Signs Labor May Be Starting

Possible Signs that labor may begin in the next few days or weeks.

  • Backache: Not the type of backache you have in late pregnancy that changes when you shift position, but an on-going dull ache that makes you restless and irritable.
  • Cramping in your lower belly that is mild to moderate in discomfort.
  • Nesting Urge. A sudden irresistible urge to clean, or do projects to prepare for baby or PMS symptoms: crabby, irritable.
  • Frequent, soft bowel movements or diarrhea. Flu-like symptoms.

If you have these symptoms, it doesn’t necessarily mean labor is going to start right away. It may be days or weeks before labor begins. These symptoms are just a good reminder to make sure you have everything prepared for labor and birth, and to make sure you know what other signs to be watching for. Don’t get overly excited, just continue your normal routine, get lots of rest, eat and drink well, and take care of yourself.

Preliminary Signs that labor may be about to begin.

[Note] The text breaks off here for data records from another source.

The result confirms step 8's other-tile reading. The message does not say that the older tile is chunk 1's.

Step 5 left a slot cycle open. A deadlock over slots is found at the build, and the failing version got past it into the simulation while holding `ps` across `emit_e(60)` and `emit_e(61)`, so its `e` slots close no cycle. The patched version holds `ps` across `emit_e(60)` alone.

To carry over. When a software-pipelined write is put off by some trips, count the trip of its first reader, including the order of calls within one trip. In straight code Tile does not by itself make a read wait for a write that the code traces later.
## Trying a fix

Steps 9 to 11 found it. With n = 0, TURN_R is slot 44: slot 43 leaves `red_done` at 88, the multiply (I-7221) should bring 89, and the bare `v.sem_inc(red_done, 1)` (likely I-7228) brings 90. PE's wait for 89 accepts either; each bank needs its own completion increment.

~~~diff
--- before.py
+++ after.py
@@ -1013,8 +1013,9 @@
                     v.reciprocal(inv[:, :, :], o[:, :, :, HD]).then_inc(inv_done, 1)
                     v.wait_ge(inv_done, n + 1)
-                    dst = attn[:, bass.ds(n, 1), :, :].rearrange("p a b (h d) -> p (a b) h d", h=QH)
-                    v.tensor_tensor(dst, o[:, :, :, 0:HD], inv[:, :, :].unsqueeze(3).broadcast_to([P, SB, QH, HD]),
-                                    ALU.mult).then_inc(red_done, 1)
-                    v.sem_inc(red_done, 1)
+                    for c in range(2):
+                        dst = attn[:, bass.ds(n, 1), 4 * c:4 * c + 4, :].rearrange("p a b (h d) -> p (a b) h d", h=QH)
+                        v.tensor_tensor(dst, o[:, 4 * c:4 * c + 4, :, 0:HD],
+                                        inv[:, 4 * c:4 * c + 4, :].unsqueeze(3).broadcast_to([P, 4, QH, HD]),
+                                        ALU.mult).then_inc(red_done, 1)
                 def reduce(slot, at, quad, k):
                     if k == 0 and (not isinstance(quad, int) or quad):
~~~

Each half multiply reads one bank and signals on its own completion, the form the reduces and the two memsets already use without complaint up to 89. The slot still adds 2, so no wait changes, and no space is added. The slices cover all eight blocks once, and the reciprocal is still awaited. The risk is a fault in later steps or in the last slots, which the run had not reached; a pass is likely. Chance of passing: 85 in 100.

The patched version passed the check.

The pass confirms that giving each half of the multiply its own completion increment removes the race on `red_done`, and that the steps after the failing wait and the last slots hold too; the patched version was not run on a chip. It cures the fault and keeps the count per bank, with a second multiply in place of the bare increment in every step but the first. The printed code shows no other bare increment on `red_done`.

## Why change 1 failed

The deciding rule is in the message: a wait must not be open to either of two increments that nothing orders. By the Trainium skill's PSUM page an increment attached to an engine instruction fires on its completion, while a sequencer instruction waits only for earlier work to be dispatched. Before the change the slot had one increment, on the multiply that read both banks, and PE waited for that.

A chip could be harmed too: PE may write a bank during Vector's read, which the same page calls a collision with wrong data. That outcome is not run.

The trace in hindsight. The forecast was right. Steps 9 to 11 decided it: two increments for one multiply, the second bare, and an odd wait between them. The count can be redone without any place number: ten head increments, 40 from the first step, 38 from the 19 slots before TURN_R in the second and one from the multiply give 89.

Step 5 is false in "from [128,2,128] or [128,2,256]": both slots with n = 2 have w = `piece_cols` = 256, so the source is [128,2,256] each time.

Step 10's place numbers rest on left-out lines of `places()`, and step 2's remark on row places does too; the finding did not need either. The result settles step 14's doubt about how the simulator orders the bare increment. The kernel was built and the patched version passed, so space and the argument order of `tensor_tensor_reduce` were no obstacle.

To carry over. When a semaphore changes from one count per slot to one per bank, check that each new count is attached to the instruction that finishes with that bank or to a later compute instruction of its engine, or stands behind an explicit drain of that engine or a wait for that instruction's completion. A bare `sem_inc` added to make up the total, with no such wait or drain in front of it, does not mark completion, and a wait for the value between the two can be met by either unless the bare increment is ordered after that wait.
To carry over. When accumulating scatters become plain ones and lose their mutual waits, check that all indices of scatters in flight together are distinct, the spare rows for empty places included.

  • Bloody show. During pregnancy, cervix contains mucus, which may be released in late pregnancy. May be a thick ‘plug’ of pinkish mucus, which might come out when you use the toilet. May be thin, mucousy discharge on toilet paper. If there is more blood than mucus, call caregiver. (Note, it’s common to have a brownish, bloody discharge within 24 hours of a vaginal exam, or intercourse. Don’t mistake this for bloody show.)
  • Trickle of fluid from vagina:
    • This could mean your bag of water has broken. (See below.) But if it’s just a little mucousy fluid, it may be mucous plug. Or it might be urine.
    • Typically your care provider will ask you to come into the office or the hospital to have the fluid checked to see if it’s amniotic fluid.
  • Braxton-Hicks Contractions. Also called “pre-labor” or “false labor” contractions.
    • Some women never experience these, some women may have them for weeks before labor begins.
    • Pre-labor contractions don’t progress: they stay the same length, strength, and frequency. May last for a short time, or for several hours. Some women even start to develop a pattern: with contractions every 6-7 minutes for 2-3 hours, which then stop again. Or they may be irregular.
    • Discomfort is mostly felt in the front of the abdomen, as muscles tighten up. May feel like your belly is as tight as a basketball.
    • Contractions may stop if you walk, change position or change activity, eat, drink, or empty bladder.
    • ‘False Labor’ doesn’t mean they don’t hurt, and it also doesn’t mean that they’re not doing anything. Although the contractions aren’t dilating your cervix yet, they are helping you to progress in other ways: moving the cervix to an anterior position, ripening and effacing the cervix.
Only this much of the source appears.